There are instructive analogies between the history, aims and methods of comparative philology, on the one hand, and zoölogy, on the other. In both sciences the attempt is made to trace the development of the modern from the ancient, to demonstrate the common origin of things which are now widely separated and differ in all obvious characteristics, and to determine the manner in which these cumulative modifications have been effected. At the present time zoölogy is still far behind the science of language with regard to the solution of many of these kindred problems and has hardly advanced beyond the stage which called forth Voltaire’s famous sneer: “L’étymologie est une science ou les voyelles ne font rien et les consonnes fort peu de chose.” Many of the animal genealogies which have been proposed have no better foundation than the “guessing etymologies” of the eighteenth century, and for exactly the same reason. Just as the old etymologists made their derivations upon the basis of a likeness of sound and meaning in the words compared, so the modern zoölogist, in attempting to trace the relationships of animals, must proceed by balancing their similarities and differences of structure. The etymologist had no sure test for distinguishing a true derivation from a plausible but false one, and the zoölogist finds himself in the same predicament. How much weight should be allowed to a given likeness and how far it is offset by an accompanying difference, there are no certain means of determining, and we are still in search of those laws of organic change which shall render such service to zoölogy as Grimm’s law did to the study of the Indo-European languages. Doubtless, the analogy may be pushed still farther, and it may be confidently assumed that, just as sound principles of etymology were established by tracing the changes of words step by step from their modern forms to their ancient origins, so the existing animal forms must be traced back through the intermediate gradations to their distant ancestors, before the modes of organic development can be deduced from well-ascertained facts.

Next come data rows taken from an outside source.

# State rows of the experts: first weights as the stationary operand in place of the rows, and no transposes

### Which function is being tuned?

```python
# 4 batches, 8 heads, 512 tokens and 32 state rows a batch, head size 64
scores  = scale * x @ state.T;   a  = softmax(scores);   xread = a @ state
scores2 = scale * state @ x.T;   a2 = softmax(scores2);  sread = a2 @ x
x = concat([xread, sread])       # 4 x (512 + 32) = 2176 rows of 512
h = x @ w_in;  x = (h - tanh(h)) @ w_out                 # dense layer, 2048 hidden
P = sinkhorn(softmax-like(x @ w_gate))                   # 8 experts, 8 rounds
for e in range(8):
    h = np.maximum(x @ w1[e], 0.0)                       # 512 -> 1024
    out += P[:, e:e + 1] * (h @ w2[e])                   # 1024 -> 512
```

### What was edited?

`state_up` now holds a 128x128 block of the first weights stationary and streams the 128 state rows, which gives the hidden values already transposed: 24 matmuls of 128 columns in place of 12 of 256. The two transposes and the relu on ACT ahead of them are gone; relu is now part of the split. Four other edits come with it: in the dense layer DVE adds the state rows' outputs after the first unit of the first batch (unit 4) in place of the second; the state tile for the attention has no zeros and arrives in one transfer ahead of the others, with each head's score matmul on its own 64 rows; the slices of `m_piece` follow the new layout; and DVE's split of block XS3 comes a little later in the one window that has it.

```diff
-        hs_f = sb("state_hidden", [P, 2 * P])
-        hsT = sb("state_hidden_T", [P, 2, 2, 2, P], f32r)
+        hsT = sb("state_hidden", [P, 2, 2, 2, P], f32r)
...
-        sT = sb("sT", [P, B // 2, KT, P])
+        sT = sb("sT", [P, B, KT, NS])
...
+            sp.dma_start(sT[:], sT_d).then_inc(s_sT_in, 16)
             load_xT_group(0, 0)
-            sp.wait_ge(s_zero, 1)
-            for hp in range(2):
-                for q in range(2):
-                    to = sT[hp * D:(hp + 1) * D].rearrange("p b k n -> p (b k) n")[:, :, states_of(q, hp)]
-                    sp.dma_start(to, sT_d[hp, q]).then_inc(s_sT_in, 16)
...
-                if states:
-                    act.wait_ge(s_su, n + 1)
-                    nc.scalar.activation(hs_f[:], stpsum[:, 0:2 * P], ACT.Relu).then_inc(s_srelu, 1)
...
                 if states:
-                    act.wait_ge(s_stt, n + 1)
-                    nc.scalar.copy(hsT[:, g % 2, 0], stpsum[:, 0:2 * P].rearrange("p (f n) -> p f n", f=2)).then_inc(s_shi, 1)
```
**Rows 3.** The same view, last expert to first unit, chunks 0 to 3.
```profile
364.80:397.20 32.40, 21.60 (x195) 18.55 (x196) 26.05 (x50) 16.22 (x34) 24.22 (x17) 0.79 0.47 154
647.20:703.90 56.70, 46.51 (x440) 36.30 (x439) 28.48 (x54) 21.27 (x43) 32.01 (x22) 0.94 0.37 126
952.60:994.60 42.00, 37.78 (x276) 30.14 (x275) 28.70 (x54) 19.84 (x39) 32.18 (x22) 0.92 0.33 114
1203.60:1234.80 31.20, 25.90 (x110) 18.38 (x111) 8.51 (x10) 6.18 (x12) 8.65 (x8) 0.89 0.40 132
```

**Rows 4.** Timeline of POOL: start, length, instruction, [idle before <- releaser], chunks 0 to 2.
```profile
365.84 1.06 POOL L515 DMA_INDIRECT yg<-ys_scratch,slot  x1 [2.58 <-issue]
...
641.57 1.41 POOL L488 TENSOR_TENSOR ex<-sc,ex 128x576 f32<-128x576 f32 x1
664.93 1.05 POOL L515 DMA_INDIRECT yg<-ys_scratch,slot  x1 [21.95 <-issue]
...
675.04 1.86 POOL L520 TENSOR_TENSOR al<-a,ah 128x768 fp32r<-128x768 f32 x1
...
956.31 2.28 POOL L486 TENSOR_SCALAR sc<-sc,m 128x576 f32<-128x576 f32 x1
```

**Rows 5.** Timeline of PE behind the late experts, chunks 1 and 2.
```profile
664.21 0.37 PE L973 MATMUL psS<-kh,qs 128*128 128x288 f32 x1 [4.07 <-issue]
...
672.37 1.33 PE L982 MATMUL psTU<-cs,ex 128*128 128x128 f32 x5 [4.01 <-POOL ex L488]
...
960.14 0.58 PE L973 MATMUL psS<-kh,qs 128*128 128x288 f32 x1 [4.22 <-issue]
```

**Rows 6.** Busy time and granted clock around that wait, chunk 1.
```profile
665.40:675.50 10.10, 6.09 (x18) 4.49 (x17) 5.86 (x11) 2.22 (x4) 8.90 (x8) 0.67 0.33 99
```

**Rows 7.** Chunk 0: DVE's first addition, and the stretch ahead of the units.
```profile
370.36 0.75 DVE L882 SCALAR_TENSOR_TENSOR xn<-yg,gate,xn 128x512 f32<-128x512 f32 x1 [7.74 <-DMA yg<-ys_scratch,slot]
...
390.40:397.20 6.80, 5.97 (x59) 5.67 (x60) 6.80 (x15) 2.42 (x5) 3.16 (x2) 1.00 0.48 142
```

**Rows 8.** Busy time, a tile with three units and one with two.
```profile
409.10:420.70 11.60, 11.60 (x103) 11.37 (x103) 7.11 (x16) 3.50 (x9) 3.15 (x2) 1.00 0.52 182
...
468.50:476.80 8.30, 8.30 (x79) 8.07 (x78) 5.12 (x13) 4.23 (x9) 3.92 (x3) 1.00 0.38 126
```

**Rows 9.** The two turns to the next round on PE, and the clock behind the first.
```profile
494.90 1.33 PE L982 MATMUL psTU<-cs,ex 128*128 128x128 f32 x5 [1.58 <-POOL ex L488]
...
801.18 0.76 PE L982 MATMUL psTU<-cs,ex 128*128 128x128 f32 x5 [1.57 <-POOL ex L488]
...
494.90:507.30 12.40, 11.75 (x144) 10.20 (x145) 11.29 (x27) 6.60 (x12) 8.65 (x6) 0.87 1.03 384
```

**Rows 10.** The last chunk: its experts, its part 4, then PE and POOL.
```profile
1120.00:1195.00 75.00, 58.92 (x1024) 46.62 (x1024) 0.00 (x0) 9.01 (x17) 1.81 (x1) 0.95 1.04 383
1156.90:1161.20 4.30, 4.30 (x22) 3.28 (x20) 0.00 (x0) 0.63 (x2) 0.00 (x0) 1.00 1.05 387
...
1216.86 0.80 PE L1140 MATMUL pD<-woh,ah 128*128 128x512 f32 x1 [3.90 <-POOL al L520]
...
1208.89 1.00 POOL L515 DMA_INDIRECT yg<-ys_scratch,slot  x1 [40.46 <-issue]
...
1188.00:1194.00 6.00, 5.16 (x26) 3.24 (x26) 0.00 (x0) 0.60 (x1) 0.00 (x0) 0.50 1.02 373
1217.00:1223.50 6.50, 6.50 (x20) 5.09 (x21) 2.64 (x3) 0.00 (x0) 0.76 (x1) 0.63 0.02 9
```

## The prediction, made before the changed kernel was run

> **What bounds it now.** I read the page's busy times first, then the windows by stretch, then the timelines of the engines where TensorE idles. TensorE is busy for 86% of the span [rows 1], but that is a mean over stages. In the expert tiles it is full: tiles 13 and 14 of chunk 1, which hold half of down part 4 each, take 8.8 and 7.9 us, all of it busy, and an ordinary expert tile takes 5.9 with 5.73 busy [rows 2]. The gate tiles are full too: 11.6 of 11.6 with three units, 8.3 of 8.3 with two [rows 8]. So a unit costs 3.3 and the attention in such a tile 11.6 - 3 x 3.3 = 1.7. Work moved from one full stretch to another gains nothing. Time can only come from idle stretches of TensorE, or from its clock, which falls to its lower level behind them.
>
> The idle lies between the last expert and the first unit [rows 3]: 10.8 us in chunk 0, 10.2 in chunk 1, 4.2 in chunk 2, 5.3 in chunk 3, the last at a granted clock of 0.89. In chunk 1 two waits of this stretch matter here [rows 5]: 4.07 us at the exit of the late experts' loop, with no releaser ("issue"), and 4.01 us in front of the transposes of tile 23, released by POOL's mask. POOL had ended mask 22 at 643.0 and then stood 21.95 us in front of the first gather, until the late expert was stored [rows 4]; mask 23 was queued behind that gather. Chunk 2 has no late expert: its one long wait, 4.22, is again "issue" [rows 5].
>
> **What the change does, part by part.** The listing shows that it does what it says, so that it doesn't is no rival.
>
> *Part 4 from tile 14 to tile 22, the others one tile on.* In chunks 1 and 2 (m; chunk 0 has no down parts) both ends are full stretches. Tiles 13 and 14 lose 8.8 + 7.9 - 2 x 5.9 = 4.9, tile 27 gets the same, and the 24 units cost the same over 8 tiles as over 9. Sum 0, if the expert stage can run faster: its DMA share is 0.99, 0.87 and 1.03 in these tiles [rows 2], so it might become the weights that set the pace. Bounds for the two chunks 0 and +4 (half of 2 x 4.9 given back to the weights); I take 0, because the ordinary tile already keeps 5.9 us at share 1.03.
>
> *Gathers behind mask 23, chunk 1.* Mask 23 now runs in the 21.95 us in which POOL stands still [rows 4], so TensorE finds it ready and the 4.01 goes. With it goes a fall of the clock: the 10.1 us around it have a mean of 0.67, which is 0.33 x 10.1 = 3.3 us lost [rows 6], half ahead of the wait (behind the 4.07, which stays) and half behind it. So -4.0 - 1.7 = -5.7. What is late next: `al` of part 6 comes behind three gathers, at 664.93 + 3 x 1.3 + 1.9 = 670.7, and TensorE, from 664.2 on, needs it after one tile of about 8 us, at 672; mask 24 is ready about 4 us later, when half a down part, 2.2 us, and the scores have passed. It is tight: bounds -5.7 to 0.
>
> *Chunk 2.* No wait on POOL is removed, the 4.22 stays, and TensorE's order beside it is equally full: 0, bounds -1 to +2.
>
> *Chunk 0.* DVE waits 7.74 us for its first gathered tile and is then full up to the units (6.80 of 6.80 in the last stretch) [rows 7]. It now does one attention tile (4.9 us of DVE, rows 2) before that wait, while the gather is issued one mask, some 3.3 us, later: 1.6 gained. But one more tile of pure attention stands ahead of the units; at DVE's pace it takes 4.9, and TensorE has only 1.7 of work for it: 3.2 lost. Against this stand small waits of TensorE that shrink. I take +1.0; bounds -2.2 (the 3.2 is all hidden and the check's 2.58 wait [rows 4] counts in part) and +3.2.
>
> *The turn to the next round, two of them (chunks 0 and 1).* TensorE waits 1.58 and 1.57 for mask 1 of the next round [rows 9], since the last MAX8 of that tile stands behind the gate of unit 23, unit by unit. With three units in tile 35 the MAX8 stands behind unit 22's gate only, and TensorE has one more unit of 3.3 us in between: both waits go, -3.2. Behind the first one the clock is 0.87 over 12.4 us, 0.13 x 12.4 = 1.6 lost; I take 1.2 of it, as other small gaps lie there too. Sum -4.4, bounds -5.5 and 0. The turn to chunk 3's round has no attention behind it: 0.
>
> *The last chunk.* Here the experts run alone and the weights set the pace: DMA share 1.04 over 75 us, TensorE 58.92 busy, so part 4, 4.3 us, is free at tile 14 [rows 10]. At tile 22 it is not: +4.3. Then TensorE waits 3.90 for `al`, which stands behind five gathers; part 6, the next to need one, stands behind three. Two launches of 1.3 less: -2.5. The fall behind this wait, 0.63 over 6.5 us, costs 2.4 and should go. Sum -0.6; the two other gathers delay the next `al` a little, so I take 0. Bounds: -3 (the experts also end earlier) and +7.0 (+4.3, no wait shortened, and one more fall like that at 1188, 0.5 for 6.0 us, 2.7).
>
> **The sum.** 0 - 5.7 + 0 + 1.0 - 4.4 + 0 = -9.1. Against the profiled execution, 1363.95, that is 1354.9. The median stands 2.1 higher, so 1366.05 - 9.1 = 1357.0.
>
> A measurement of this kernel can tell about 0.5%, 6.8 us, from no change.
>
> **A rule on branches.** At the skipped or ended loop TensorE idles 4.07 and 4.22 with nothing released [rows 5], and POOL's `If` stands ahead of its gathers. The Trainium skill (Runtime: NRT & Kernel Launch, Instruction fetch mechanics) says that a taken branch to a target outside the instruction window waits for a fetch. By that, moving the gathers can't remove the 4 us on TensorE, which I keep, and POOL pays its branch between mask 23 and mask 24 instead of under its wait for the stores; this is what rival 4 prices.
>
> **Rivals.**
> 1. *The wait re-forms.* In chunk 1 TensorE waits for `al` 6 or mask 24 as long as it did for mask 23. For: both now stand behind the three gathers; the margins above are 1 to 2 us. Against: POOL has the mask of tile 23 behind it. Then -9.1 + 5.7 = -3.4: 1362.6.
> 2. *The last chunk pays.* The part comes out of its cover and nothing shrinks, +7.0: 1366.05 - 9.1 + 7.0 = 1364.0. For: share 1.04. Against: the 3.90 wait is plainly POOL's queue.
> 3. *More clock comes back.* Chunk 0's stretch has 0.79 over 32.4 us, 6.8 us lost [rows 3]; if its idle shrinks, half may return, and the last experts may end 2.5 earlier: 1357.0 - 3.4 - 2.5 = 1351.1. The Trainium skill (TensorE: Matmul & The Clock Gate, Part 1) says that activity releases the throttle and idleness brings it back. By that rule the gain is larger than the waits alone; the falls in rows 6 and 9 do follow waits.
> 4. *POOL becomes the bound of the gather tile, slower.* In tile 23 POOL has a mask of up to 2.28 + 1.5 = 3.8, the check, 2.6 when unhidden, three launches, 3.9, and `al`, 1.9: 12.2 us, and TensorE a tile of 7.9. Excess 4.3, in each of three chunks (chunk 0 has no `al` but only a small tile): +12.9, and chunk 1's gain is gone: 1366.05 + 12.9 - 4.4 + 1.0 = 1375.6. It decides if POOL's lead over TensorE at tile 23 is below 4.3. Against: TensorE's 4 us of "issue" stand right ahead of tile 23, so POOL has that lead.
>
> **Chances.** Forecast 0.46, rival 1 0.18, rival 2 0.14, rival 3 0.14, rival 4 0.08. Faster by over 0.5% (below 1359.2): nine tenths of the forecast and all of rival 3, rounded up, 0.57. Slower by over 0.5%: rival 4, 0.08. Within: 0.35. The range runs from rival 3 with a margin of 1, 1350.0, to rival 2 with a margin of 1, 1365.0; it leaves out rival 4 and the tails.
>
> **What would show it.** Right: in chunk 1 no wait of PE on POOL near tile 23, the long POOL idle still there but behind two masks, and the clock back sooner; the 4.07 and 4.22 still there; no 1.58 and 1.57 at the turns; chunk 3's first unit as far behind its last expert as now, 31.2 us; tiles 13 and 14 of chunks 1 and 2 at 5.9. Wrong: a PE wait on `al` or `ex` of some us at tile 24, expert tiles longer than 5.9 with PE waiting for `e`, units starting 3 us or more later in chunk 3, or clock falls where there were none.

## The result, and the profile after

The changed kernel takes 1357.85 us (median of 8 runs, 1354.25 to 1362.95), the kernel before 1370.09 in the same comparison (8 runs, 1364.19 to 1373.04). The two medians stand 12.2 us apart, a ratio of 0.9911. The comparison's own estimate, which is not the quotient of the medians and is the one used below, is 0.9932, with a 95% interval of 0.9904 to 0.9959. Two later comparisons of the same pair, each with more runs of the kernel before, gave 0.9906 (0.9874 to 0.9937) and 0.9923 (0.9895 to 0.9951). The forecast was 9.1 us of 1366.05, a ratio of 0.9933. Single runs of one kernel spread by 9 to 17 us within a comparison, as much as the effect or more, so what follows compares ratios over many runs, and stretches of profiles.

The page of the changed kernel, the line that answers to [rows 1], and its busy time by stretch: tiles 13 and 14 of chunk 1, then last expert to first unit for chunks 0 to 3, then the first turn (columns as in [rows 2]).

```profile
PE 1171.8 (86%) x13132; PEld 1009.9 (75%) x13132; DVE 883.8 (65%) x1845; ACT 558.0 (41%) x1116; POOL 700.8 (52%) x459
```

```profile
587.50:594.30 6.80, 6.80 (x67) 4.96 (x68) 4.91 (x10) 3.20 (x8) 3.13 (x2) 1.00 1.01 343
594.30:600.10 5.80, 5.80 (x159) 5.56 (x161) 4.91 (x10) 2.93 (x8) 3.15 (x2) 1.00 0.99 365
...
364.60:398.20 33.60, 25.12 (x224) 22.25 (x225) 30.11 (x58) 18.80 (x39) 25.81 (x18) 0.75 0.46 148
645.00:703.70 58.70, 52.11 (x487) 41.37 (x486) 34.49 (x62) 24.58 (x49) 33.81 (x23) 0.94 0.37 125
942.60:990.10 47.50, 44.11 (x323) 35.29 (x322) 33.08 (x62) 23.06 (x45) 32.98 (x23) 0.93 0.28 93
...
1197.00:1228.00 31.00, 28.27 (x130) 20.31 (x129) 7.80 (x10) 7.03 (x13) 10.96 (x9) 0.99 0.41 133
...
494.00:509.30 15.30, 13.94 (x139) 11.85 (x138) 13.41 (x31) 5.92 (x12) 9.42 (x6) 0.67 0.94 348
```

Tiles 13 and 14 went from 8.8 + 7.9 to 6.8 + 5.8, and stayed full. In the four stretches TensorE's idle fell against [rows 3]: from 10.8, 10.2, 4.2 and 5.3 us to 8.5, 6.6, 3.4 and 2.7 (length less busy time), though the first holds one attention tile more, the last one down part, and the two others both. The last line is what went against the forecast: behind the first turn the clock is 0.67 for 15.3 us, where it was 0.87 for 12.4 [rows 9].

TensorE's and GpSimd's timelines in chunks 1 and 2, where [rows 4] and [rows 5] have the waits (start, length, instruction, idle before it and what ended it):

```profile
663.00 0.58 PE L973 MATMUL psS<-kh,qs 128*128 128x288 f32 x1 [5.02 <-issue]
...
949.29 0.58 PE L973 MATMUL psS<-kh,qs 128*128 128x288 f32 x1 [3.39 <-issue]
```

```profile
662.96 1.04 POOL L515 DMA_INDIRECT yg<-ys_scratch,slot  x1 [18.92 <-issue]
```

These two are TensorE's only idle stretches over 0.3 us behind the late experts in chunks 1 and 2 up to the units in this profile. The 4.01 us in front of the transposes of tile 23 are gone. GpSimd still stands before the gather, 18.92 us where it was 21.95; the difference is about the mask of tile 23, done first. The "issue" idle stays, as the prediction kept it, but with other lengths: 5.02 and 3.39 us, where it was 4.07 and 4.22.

The evolutionary problem has been attacked by the aid of several distinct methods, each of which has its particular advantages and its peculiar limitations and drawbacks. Most of the methods suffer from the fact that they deal only with the present order of things, and thus resemble the attempt to work out the derivations of languages that have no literature to register their changes.

(1) Of necessity, the oldest of these methods is Comparative Anatomy, which had made great advances in pre-Darwinian days. It is the indispensable foundation of the whole inquiry, for an accurate knowledge of Comparative Anatomy is absolutely necessary to the use of the other methods; in the hands of the great masters it has registered many notable triumphs in determining the mutual relationships of animal groups; but finality cannot be reached by this method, because it deals only with existing forms and possesses no sure criterion for determining the value of similarities. It is thus unable to distinguish with certainty between those resemblances which are due to inheritance from a common ancestry and those which have been independently acquired. It is a very frequent fallacy to assume that, because two allied groups, B and C, possess a certain structure, their common ancestor, A, must also have possessed it. This may or may not have been the case, and Comparative Anatomy offers no assured means of deciding between those alternatives or of confidently distinguishing primitive characters from degenerative or retrograde changes.